Crypto news

24.06.2026
04:23

Logical qubits have achieved 96% survival rate: a breakthrough in quantum error correction on IBM Heron

quantum computers квантовые компьютеры 2

The quantum industry is taking another important step toward fault-tolerant computing. A group of researchers from the University of Sydney, in collaboration with IBM engineers, has achieved a significant increase in the preservation of logical qubits — up to 96% per error correction cycle. The experiment was conducted on the latest 156-qubit superconducting processor, IBM Quantum Heron r2, and the results are impressive.

The main enemy of quantum systems on the path to the FTQC (fault-tolerant quantum computing) era remains the so-called "idle noise." The problem is that for error correction, the processor must regularly pause computations for internal checks. It is during these pauses that the remaining qubits lose stability and generate new errors, negating the correction efforts.

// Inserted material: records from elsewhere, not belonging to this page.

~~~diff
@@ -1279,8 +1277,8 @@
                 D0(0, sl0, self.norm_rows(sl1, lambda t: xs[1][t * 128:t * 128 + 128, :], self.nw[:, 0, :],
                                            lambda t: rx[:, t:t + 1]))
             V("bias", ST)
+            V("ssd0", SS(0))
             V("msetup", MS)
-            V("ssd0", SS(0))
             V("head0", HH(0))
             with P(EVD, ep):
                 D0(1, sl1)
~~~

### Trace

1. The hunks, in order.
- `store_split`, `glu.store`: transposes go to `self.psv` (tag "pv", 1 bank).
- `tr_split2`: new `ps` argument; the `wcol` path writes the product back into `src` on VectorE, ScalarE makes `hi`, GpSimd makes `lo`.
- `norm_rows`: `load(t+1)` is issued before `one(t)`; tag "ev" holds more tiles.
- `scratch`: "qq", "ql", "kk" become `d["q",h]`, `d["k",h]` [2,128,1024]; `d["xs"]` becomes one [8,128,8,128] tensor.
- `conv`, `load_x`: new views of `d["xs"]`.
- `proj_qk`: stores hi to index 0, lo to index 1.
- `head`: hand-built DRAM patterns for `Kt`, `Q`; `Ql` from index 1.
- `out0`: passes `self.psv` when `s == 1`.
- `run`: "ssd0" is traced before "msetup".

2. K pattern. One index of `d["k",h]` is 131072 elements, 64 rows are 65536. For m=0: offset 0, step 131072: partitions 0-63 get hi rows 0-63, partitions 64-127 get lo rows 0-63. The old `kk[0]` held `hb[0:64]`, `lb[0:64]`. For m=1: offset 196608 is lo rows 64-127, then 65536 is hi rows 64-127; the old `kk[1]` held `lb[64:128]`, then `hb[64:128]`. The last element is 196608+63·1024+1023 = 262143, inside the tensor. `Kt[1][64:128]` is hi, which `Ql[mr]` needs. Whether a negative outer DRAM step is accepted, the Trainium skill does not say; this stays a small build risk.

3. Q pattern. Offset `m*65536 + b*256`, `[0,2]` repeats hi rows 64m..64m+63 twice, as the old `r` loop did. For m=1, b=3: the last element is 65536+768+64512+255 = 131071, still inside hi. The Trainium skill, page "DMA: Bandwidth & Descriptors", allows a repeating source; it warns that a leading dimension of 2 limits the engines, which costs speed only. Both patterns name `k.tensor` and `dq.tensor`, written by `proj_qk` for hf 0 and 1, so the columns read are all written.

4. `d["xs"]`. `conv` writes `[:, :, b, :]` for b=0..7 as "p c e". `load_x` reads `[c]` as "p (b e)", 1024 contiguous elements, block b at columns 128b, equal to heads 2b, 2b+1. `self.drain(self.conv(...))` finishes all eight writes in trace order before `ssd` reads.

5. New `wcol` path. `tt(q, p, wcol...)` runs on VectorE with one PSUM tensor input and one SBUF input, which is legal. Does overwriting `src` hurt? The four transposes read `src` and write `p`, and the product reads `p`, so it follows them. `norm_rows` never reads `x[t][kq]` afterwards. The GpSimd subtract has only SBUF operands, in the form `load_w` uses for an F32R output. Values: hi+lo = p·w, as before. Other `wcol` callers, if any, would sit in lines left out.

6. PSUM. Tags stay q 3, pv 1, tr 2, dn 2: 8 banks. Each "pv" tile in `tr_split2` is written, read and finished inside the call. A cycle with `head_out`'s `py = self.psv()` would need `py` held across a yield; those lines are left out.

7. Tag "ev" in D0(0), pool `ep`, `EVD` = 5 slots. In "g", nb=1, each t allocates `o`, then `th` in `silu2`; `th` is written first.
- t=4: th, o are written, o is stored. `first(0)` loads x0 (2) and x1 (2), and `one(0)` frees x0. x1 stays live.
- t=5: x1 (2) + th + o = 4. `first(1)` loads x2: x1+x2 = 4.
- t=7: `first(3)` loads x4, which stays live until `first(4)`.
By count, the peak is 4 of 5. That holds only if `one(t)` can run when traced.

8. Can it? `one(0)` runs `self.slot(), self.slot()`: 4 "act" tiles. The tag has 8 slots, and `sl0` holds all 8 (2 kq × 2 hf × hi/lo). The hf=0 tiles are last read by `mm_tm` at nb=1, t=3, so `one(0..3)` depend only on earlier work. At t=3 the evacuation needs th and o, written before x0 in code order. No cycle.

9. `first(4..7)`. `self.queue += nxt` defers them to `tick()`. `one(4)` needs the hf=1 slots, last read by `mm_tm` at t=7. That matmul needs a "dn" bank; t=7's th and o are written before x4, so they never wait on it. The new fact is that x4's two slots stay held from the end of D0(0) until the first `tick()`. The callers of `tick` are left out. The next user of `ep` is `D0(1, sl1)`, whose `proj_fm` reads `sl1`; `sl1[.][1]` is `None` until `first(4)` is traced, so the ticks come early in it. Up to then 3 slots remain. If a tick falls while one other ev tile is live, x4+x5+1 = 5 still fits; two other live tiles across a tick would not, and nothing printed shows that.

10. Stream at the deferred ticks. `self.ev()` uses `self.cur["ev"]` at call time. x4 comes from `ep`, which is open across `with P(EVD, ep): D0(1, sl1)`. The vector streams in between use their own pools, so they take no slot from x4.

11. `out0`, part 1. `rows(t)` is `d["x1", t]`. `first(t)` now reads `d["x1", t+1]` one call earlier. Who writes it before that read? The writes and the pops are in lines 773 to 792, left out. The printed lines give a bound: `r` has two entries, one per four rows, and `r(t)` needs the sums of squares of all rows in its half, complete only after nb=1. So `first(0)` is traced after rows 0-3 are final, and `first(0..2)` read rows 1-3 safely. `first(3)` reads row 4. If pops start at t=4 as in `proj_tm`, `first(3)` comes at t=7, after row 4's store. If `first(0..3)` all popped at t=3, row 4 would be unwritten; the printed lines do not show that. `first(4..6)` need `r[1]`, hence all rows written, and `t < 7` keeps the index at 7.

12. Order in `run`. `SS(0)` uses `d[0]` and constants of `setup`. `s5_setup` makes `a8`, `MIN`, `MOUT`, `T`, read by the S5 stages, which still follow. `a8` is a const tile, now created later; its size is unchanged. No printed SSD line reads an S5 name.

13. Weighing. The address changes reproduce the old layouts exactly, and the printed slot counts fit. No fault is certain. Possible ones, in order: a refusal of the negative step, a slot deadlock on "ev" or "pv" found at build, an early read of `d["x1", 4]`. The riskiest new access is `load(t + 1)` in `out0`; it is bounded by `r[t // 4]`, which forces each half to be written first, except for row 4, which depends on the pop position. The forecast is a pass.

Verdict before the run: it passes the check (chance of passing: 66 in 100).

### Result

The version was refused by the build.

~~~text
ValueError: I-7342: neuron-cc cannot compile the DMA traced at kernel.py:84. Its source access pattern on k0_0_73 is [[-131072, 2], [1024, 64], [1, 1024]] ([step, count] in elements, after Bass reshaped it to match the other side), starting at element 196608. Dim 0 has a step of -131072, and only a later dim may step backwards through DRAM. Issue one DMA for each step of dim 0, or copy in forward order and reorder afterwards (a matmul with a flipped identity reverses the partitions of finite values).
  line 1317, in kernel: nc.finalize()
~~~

To solve this fundamental problem, physicists completely redesigned the architecture of the correction circuits. Instead of tolerating long idle periods, they radically reduced the computation pause time by optimizing the algorithms. The result is clear: the survival rate of logical qubits jumped from less than 90% to 96%.

Project leader Stephen Bartlett from Sydney Nano rightly notes that "forced idle time" is not just a technical detail, but a serious obstacle to reliable operation at every stage of computation. And although the current result was obtained in laboratory conditions on a single processor, its significance for the industry is hard to overestimate.

It is scalability and fault tolerance that remain the last bastions on the path to practical quantum supremacy. Recall that IBM previously announced plans to achieve the first confirmed cases of quantum advantage by the end of 2026. This achievement is another brick in the foundation of that ambitious goal.

Analyst's opinion: The increase in survival rate from 90% to 96% is not just numbers. In quantum error correction, every percentage point has exponential significance. If this method can be scaled to thousands of qubits, we will witness the transition from experimental machines to truly useful computing systems.